Sci. STKE, 10 April 2007
Ubiquitin Ubiquitination of Estrogen Receptor by BRCA1
John F. Foley
Sciences STKE, AAAS, Washington, DC 20005, USA
The breast cancer suppressor protein BRCA1 is associated with all forms of breast cancer. BRCA1 is an E3 ubiquitin ligase, but none of its known targets explains the association of BRCA1 with breast tumors. BRCA1 must form a heterodimer with BARD1 to have ligase activity. Estrogen receptor (ER) is a transcription factor, which, after binding to its ligand, estrogen, forms functional dimers that bind to the promoter regions of target genes to promote transcriptional activation. ER shares an expression profile with BRCA1-associated tumors, and BRCA1 regulates the transcriptional activation of ER, so Eakin et al. investigated the relationship between BRCA1 and ER. They used in vitro ubiquitination assays with purified recombinant proteins, followed by Western blotting, to show that the ligand-binding domain (LBD) of ER was ubiquitinated by BRCA1/BARD1. The authors went on to determine the regions of both BRCA1 and BARD1 that were necessary for this activity. BRCA1/BARD1 was shown to ubiquitinate ER whether it was bound to an agonist, estrogen, or to an antagonist, tamoxifen.
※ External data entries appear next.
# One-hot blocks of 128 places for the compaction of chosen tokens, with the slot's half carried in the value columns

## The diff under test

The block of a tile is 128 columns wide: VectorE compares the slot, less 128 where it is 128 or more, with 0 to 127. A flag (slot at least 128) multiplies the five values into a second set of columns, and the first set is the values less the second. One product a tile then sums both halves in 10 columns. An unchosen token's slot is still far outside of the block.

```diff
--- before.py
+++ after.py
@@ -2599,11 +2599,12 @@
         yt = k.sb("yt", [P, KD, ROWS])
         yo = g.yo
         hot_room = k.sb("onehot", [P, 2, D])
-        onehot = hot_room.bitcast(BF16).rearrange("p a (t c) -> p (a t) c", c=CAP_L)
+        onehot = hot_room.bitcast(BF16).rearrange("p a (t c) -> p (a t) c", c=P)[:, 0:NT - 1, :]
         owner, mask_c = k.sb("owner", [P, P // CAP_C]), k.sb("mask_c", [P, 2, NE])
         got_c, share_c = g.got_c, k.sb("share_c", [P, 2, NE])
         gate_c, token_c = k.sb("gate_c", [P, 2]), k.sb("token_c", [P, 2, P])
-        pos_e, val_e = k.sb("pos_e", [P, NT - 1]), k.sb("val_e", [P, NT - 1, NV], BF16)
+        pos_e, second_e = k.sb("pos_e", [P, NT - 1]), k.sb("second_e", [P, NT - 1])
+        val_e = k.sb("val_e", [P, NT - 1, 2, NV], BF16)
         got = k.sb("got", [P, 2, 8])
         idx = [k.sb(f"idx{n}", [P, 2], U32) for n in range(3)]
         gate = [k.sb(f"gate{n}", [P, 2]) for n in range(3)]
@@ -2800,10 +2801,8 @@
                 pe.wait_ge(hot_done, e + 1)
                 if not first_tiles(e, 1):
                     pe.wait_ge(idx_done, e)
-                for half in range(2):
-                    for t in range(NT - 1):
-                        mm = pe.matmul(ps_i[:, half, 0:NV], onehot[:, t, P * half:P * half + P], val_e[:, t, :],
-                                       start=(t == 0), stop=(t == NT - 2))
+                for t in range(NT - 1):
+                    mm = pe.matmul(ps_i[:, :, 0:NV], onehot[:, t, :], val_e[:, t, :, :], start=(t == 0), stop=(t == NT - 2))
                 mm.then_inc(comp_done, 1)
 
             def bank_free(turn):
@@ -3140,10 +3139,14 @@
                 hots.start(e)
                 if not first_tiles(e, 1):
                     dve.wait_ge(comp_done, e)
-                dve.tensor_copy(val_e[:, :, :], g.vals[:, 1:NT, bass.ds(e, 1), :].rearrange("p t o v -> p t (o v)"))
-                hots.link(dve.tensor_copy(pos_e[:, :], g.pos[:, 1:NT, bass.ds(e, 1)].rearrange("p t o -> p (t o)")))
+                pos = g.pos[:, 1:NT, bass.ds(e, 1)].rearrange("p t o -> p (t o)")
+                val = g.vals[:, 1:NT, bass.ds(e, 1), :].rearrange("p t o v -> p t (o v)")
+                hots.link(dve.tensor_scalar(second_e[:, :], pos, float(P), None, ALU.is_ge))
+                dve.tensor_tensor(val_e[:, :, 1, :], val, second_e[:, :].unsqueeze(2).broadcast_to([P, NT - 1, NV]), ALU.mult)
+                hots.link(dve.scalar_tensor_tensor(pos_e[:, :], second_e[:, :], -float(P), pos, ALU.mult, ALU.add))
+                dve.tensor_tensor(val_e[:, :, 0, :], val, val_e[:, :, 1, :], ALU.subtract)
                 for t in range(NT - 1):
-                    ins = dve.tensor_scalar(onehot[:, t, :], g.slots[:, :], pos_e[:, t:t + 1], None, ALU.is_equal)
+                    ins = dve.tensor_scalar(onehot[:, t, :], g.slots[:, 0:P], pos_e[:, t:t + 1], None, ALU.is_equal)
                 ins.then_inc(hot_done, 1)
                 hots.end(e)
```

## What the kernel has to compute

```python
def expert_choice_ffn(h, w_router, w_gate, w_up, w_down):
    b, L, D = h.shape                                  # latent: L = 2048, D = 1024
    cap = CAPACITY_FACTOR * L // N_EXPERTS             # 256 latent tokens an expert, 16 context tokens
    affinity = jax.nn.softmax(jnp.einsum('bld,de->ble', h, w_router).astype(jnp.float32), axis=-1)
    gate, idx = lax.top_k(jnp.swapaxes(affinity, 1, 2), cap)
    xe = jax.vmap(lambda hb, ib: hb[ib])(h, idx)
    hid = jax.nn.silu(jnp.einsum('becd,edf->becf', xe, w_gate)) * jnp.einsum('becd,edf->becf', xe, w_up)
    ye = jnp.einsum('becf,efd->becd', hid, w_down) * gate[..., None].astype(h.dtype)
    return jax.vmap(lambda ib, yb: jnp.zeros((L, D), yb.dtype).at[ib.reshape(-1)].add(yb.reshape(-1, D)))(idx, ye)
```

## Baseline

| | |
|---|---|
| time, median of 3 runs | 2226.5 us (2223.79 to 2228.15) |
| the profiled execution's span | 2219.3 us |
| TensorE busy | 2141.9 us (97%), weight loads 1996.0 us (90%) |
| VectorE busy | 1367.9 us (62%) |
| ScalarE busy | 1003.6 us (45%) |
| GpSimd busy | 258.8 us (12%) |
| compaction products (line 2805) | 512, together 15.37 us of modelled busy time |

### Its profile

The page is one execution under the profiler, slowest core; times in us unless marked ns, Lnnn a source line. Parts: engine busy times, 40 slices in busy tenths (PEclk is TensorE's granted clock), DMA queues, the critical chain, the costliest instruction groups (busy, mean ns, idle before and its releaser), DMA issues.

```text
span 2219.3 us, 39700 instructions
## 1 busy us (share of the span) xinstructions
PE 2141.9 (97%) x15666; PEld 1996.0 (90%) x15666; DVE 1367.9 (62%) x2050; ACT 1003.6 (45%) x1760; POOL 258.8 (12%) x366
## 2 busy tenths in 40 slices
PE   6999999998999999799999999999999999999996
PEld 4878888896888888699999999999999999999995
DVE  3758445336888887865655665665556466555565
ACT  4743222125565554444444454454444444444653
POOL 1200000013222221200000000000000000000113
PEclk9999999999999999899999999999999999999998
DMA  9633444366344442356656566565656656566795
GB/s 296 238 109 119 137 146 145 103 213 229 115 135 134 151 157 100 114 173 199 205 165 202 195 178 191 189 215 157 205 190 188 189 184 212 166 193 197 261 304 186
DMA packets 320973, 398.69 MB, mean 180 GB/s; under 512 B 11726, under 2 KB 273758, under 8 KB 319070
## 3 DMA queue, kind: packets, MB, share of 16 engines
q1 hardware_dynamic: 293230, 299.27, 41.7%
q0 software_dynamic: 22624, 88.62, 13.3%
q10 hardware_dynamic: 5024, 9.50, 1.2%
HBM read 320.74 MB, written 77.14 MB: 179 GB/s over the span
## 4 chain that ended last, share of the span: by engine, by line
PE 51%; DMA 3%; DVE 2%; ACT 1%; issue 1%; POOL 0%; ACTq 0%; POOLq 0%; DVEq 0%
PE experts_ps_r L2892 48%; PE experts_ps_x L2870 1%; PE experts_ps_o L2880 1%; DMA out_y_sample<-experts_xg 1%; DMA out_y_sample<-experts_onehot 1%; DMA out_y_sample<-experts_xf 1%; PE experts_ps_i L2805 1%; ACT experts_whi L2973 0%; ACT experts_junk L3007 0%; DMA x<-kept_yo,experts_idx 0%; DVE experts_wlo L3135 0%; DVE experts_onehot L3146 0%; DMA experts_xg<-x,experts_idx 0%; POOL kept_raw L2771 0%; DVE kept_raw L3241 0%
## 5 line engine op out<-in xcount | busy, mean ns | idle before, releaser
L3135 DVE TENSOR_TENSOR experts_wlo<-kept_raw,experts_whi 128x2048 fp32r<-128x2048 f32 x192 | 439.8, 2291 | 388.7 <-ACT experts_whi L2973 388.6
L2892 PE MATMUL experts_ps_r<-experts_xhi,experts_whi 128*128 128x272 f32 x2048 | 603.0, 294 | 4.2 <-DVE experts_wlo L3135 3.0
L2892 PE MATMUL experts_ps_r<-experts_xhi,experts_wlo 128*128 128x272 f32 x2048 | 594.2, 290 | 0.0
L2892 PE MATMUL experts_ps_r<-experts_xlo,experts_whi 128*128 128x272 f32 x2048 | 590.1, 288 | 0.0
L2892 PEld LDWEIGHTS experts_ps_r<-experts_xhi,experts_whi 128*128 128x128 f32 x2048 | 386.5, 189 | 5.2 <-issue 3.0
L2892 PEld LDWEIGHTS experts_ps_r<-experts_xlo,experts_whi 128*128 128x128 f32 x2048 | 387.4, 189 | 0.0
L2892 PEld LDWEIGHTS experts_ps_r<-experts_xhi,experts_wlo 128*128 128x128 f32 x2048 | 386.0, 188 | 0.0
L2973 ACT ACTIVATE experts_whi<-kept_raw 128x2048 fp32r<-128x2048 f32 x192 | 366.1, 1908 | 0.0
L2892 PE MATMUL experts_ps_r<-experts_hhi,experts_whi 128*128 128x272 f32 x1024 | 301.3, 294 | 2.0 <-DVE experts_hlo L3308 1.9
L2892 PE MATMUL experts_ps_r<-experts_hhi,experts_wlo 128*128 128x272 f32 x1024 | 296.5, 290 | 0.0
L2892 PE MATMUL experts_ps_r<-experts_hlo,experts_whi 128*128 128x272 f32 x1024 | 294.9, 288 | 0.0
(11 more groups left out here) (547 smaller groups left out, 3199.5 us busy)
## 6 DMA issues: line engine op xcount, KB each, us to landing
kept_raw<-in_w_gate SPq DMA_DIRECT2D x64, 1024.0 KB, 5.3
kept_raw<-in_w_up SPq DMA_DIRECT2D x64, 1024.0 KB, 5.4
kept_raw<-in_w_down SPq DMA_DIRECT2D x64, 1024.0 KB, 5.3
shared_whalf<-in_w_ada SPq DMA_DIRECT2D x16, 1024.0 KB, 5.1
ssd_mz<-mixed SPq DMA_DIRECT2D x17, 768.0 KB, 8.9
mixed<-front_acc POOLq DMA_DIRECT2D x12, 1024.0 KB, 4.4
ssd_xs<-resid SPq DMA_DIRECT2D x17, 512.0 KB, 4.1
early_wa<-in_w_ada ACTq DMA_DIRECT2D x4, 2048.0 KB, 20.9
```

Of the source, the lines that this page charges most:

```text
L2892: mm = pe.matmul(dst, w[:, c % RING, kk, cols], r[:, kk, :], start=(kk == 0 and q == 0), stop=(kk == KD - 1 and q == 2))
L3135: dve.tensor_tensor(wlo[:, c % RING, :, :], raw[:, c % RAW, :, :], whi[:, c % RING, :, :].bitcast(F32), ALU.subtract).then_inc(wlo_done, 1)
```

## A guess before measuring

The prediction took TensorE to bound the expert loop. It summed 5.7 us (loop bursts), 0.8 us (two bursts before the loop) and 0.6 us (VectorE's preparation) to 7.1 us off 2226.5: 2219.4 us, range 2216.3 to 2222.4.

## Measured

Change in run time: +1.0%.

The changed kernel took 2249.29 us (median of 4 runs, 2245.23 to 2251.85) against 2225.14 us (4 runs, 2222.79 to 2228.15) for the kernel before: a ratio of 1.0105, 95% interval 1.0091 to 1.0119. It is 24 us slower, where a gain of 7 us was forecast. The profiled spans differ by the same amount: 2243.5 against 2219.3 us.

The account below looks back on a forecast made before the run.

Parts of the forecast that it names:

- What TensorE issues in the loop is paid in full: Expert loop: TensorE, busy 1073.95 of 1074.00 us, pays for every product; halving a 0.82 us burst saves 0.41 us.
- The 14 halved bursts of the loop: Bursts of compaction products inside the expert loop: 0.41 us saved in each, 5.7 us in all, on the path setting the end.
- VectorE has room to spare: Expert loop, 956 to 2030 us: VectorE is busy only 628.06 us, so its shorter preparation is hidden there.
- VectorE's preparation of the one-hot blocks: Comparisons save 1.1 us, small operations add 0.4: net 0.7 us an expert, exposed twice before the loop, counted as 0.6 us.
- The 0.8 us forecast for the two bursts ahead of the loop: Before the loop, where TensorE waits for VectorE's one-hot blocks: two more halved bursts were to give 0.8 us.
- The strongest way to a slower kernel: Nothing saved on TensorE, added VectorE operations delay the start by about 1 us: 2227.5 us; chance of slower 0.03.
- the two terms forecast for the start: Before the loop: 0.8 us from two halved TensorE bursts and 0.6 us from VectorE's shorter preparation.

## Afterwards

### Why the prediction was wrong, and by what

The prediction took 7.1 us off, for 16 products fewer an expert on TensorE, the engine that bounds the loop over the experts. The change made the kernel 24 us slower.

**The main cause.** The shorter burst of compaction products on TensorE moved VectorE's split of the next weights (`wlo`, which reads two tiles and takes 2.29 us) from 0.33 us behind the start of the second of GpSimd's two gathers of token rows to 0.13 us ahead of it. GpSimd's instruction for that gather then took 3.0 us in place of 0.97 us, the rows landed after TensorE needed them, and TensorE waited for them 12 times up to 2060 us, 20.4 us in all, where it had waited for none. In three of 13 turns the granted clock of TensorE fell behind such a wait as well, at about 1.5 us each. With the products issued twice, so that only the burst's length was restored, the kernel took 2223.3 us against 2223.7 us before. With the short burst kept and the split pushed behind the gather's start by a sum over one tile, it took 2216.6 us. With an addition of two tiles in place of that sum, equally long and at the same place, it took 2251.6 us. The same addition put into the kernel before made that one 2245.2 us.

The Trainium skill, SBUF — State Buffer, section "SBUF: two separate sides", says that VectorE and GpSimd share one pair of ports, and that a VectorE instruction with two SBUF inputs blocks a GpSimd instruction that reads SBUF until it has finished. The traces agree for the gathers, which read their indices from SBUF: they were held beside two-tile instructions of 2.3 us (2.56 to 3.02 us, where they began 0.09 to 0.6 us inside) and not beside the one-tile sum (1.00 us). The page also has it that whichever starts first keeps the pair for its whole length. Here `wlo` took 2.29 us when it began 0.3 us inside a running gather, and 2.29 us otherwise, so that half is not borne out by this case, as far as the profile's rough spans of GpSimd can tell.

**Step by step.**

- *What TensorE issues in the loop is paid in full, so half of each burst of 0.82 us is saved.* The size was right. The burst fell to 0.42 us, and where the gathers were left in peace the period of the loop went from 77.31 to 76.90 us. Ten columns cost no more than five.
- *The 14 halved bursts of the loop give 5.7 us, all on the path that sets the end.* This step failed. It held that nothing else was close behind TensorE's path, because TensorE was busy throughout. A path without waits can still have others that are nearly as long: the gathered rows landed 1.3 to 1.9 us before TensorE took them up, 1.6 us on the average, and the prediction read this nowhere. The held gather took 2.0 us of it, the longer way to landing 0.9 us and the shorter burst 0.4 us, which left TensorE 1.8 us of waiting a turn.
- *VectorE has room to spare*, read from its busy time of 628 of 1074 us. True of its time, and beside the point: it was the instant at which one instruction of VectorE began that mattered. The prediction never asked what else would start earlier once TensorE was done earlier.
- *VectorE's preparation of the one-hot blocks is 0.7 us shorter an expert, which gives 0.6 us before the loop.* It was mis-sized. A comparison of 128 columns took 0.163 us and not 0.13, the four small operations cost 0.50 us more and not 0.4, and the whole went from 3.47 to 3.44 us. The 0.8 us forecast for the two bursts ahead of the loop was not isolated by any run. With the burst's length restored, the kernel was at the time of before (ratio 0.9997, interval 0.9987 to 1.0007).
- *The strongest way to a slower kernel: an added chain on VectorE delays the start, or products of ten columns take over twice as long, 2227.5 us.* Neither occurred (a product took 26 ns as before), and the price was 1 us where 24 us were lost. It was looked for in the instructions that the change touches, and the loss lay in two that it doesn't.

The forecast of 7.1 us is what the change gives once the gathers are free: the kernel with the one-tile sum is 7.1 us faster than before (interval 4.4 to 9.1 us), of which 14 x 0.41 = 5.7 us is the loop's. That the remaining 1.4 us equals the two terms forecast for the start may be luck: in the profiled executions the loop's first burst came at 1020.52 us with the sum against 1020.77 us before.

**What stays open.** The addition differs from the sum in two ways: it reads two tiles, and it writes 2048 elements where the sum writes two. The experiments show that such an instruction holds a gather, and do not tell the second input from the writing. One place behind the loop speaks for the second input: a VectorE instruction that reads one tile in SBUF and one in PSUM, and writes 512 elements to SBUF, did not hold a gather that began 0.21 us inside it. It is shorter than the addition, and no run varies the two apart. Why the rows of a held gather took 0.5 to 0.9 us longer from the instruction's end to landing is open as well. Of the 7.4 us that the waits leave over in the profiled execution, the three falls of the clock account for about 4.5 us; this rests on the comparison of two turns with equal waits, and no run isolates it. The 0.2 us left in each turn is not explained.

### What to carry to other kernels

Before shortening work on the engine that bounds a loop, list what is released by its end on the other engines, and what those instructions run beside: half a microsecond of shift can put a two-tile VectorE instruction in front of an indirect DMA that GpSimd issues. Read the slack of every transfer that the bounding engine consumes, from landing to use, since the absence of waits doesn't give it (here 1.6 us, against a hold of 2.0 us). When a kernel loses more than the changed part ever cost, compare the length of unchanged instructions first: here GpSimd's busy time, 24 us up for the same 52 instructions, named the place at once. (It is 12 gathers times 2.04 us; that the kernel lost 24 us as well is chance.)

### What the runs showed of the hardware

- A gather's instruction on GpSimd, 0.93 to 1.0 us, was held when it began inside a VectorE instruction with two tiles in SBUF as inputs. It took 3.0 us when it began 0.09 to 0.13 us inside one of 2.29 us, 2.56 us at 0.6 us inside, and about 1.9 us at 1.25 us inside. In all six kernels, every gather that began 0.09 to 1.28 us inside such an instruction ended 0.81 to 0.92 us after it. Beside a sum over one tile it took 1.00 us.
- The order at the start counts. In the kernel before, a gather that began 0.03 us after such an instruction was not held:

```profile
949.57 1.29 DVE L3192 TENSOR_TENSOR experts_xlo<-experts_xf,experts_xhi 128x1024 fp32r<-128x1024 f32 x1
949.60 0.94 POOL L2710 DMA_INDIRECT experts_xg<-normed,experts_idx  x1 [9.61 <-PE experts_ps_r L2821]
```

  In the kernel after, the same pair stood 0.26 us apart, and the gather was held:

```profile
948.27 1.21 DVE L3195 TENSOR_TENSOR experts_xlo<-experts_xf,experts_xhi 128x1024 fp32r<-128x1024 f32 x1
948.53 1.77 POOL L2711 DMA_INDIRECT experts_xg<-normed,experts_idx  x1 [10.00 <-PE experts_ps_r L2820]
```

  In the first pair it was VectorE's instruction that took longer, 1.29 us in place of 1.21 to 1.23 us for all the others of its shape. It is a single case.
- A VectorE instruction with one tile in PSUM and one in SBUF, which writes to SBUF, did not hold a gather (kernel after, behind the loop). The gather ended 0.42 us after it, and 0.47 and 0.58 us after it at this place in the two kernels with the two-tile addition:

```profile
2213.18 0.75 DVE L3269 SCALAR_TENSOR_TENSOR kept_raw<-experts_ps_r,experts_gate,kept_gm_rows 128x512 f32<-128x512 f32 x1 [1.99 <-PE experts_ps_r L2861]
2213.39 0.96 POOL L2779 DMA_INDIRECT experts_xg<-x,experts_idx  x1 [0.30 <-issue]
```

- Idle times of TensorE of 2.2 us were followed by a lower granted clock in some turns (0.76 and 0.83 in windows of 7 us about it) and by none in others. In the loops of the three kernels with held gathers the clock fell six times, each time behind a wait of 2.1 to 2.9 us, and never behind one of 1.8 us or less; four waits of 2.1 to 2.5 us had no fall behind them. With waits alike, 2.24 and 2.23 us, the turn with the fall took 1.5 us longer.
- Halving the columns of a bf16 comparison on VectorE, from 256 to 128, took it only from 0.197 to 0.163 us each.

ER-LBD was not ubiquitinated by BRCA1/BARD complexes containing mutant BRCA1 proteins that had the same mutations as are observed in patients with breast cancer, which suggests that the association of these BRCA1 mutations with breast cancer may be due to disruption in the ubiquitination of ER. BRCA1/BARD1 activity resulted in monoubiquitination of ER, a modification associated with regulating activity rather than promoting degradation. This study provides a mechanism whereby BRCA1 mutations may be linked to breast cancer development.
C. M. Eakin, M. J. MacCoss, G. L. Finney, R. E. Klevit, Estrogen receptor is a putative substrate for the BRCA1 ubiquitin ligase. Proc. Natl. Acad. Sci. U.S.A. 104, 5794-5799 (2007). [Abstract] [Full Text]
Citation: J. F. Foley, Ubiquitination of Estrogen Receptor by BRCA1. Sci. STKE 2007, tw125 (2007).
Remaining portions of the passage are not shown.